- Tuesday, July 7, 2015

In 2009, as intelligence reports confirmed that Iran — the world’s leading state-sponsor of terrorism — had resumed its nuclear weapons development program, the efforts of American policy officials to reverse it focused first on Iranian vulnerabilities. What critical commodity or service essential to daily life in Iran might be restricted by sanctions and thereby influence the government of Iran to change course? It didn’t take long to identify such a strategic commodity: gasoline.

Paradoxically, although Iran has very substantial oil reserves, years ago it adopted the practice of selling its crude to foreign refiners who would provide gasoline and other petroleum products back to Tehran. Consequently, a successful allied effort to restrict the export to Iran of gasoline and other consumables — and, of course, to prohibit financial institutions from enabling such transactions — would surely get the attention of Iranian leaders.

At that point something unusual happened in Washington.
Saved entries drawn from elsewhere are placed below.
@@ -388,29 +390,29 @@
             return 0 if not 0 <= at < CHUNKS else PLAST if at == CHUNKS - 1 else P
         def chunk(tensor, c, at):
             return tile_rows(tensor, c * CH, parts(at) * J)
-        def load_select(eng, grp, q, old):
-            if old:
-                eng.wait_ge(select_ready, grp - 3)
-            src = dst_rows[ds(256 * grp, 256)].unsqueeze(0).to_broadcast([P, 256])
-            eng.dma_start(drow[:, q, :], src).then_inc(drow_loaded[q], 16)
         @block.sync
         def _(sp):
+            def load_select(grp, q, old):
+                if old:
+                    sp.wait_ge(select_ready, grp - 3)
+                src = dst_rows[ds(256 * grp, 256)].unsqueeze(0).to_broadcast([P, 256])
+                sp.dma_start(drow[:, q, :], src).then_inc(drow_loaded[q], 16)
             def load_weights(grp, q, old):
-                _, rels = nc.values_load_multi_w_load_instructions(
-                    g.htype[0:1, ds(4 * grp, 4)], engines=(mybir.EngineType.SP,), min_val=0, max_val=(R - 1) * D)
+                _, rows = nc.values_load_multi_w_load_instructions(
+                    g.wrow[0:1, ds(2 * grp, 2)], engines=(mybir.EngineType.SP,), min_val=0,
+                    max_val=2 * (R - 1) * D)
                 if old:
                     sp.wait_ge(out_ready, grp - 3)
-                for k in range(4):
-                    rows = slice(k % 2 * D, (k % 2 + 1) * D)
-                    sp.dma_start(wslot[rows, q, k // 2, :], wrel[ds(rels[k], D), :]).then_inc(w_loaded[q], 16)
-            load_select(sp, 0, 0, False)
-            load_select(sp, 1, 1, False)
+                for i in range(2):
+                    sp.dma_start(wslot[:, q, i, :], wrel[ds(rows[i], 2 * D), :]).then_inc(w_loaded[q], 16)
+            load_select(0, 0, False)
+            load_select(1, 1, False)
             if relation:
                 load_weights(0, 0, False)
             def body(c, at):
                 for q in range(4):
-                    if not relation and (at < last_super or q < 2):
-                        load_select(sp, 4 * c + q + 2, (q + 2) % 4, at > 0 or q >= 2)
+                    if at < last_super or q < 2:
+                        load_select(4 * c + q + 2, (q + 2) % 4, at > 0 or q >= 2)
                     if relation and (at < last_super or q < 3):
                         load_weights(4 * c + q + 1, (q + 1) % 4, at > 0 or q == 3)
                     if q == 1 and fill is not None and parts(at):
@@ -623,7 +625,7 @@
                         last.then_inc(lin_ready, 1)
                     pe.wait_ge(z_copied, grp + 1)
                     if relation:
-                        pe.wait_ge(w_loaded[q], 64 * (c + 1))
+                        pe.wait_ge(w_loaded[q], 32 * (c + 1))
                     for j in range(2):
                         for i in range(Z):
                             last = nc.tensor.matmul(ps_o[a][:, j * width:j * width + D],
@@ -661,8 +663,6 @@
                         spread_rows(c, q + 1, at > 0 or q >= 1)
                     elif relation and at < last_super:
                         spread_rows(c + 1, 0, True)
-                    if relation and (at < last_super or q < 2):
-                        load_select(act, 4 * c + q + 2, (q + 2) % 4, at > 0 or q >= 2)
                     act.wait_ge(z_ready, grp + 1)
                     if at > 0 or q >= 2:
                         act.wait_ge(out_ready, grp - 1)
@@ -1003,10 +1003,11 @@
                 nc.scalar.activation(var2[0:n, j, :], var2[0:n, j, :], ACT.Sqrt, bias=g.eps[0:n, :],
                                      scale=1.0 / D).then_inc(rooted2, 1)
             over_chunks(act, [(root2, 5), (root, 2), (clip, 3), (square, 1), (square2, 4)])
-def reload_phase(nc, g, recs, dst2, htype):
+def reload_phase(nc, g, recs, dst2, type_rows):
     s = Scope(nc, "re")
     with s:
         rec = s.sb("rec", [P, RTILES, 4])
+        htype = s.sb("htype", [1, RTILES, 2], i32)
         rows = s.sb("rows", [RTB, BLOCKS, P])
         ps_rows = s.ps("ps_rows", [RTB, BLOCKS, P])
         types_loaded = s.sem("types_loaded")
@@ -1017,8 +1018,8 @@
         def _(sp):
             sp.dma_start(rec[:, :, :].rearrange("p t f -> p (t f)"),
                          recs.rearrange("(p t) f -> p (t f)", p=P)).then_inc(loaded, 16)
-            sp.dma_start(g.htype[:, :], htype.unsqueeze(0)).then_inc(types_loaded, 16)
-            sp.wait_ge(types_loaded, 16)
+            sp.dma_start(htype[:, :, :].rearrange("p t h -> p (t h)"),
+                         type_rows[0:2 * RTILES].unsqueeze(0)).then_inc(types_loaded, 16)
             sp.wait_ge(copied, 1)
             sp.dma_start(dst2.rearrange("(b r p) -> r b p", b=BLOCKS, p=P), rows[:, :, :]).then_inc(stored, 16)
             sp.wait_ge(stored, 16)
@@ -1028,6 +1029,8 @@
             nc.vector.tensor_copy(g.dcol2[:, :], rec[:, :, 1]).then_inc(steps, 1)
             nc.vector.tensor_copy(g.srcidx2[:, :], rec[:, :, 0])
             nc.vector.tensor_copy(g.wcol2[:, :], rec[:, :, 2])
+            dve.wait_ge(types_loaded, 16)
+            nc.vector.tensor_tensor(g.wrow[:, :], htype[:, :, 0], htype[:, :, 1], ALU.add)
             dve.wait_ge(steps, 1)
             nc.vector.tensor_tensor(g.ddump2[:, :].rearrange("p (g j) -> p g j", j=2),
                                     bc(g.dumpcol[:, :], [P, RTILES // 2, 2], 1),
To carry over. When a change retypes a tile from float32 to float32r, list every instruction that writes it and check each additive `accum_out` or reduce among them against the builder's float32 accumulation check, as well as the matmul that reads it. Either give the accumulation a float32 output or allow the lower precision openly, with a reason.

An experienced group of outside national security professionals at a local nonpartisan think tank, the Foundation for Defense of Democracies (FDD), began to focus with laser precision on identifying which measures would restrict which products, by which companies, in what countries, with the help of which banks, producing a mountain of incisive knowledge. FDD immediately offered the results of its research pro bono to the Treasury Department, the U.S. Congress, the United Nations and allied governments.

The results have been truly extraordinary. In very little time, this team under the leadership of FDD President Cliff May and Executive Director Mark Dubowitz became the go-to source of knowledge regarding Iran’s trading practices for the House and Senate and for governments throughout Europe and much of the world. Before long legal sanctions with real bite were enacted and squeezed the Iranian economy with evident political impact. As a result, for the first time in its history, Iran agreed to talks with the five permanent members of the U.N. Security Council (plus Germany), focused on measures to circumscribe its nuclear weapons program.
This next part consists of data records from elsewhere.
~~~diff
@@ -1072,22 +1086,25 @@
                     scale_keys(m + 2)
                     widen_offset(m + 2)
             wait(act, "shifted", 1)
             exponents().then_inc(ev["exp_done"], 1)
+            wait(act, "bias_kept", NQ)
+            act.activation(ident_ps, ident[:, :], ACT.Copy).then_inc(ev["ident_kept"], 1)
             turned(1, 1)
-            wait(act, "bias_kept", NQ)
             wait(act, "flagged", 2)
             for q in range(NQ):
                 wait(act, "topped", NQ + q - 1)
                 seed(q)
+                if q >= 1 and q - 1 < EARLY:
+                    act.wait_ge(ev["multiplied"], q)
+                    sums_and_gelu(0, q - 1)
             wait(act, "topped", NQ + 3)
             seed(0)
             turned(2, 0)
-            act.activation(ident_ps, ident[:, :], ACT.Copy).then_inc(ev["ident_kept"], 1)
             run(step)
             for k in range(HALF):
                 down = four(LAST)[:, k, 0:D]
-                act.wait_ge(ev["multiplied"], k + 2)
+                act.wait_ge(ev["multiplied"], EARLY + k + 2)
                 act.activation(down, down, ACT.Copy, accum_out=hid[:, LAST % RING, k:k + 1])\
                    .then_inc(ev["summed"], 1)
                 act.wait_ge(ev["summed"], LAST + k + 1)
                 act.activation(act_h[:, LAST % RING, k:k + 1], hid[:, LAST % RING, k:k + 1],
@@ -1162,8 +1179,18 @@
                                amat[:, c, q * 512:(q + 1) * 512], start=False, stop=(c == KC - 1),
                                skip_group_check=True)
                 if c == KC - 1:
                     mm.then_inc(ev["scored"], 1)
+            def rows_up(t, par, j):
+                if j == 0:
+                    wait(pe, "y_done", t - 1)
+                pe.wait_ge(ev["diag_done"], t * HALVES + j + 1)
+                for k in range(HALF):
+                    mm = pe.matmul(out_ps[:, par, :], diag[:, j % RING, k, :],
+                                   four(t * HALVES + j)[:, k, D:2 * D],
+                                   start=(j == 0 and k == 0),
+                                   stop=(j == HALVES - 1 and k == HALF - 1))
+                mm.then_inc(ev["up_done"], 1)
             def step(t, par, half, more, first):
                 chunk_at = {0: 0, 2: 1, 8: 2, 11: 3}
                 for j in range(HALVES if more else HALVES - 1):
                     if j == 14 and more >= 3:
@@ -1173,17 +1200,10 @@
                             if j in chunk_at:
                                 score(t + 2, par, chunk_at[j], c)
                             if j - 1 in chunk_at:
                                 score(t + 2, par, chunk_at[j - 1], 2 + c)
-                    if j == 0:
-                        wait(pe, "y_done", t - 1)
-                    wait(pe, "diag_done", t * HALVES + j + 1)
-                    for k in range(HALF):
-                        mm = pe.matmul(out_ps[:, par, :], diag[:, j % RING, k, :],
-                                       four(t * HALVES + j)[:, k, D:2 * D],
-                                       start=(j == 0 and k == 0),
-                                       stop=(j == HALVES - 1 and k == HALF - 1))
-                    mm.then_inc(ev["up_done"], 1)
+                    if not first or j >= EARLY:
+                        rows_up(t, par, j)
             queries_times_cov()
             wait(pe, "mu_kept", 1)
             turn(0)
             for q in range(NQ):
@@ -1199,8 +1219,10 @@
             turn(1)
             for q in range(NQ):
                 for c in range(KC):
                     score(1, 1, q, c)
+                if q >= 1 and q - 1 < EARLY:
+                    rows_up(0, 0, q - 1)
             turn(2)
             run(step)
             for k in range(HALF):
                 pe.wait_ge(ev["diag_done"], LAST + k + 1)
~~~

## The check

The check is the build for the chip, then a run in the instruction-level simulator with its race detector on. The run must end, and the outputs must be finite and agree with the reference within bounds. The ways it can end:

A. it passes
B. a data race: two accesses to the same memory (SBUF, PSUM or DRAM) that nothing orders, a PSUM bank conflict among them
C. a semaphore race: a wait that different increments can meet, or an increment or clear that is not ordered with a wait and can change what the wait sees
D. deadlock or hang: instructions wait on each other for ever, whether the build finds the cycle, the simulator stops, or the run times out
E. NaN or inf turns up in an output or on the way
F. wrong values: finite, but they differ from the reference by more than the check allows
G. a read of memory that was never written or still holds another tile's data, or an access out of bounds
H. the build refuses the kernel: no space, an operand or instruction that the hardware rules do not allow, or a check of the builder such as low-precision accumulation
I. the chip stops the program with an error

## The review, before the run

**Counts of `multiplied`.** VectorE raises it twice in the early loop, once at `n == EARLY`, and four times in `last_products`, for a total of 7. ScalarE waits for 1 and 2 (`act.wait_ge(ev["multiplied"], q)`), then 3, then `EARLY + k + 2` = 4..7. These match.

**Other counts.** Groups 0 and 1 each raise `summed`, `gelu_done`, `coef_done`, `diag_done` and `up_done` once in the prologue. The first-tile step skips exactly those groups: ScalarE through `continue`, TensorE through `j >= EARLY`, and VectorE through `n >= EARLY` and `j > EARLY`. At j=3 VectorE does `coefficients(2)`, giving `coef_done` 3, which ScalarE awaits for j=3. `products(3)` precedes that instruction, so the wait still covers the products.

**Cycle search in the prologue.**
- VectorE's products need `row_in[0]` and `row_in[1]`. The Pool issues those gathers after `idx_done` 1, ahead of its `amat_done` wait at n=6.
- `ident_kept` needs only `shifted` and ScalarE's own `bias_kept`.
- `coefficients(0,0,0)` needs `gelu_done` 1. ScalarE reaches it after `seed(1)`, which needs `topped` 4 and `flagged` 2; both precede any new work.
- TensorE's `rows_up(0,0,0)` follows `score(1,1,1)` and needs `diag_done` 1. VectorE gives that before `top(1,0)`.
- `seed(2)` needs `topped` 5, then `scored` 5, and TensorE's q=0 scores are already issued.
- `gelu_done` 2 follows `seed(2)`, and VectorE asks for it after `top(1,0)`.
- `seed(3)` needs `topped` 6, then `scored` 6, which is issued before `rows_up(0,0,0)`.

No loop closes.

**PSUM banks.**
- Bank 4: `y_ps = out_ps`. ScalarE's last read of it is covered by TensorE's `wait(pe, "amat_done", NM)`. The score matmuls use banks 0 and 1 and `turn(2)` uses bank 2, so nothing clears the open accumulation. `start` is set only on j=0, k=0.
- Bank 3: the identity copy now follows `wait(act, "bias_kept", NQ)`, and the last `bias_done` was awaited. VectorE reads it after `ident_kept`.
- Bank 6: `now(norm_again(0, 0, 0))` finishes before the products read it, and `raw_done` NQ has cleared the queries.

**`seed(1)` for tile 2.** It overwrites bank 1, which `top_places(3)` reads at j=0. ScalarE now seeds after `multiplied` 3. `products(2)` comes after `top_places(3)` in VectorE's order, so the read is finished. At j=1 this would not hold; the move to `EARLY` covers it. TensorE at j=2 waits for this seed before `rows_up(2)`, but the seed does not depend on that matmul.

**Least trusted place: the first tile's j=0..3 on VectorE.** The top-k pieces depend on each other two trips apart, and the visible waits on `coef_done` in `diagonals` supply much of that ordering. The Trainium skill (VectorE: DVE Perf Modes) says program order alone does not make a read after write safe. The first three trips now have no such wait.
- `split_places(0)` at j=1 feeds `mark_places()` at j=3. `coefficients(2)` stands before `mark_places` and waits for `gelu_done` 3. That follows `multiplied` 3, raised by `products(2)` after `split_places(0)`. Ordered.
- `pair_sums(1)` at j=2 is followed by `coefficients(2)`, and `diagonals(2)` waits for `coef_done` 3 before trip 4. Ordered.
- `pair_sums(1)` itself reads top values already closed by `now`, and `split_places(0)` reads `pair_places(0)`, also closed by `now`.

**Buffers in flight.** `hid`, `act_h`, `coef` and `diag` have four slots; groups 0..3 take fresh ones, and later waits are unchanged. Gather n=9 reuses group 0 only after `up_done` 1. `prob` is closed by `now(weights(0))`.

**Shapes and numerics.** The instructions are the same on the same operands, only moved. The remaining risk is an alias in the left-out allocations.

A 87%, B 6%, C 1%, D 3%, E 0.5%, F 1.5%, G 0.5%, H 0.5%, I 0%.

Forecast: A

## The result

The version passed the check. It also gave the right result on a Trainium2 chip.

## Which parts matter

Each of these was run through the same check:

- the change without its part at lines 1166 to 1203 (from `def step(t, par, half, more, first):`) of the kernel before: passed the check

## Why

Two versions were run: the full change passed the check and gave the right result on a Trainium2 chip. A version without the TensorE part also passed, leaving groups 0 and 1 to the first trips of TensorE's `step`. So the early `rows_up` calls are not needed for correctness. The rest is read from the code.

Since 2007, however, due to the effectiveness of our sanctions, and in validation of the aphorism that “necessity is the mother of invention,” Iran has been driving to build the world’s largest methanol plant.

Recognizing that methanol is a proven, clean-burning, high-octane fuel (race-car drivers love it) that can replace gasoline as a fuel in Iranian or other vehicles anywhere, Tehran is looking to methanol to provide the path to overcome the effectiveness of U.S. and allied sanctions.

U.S. automobile manufacturers confirm that it takes less than $90 per vehicle to enable a car to run on methanol; indeed a good gas station mechanic in Tehran could do it for very little more than that. Further, methanol can be easily made from natural gas and Iran has the second-largest natural gas reserves in the world.

It is worth noting that three years ago, MIT conducted an exhaustive analysis, led by professor Ernest Moniz, currently secretary of the Department of Energy, of how best to exploit the huge windfall production of shale gas that is underway in our country. Its answer: turn shale gas into methanol. Our own automobile manufacturers like methanol for many reasons — not least that as a high-octane fuel, it would enable Detroit to build high-compression engines that are lighter, more powerful, have fewer harmful emissions, and help them meet new, higher CAFE standards more easily.

But back to the geopolitics of Iran’s strategy for outflanking U.S. and allied sanctions. Consider the following: Today, 20 million automobiles are made annually in China, yet China has very little petroleum and must develop a source of fuel to run those 20 million cars. A few years ago, China sent a delegation of energy experts to the United States to survey what our studies were concluding with regard to transportation fuel. They returned to China convinced that the best alternative to gasoline was methanol. Not long after that, China pledged to Iran that it would invest $100 billion in Iran’s energy industry. What should we conclude from the foregoing?

• Thanks to FDD and a bipartisan effort in Congress and with allies, sanctions have worked and coerced Iran into engaging with us to discuss restrictions on their nuclear weapons program.

• Iran has learned a sobering lesson regarding its own vulnerabilities and has turned adversity into victory. Their new energy policy — to turn their massive gas reserves into methanol — bodes fair to enable them to tamp down internal stresses related to gasoline shortages and to strengthen their relationship with China, which will render our future efforts to add additional sanctions against them more difficult to achieve.

• Iran has promoted its interests masterfully in the negotiation and outmaneuvered the P5+1 nations at every turn. Unless the current terms are changed to allow for unimpeded access by verification teams to discover violations of the agreement — an unlikely prospect — Iran will be able to continue development of nuclear weapons, will receive an immediate infusion of cash from accounts blocked during the negotiation by sanctions, and a tide of new investment from western companies.

• Within a few years, Iran will be producing the best vehicle fuel on the planet and capturing a huge global market for it while the United States is still paralyzed by environmental uncertainties.

Robert McFarlane served as President Reagan’s national security adviser.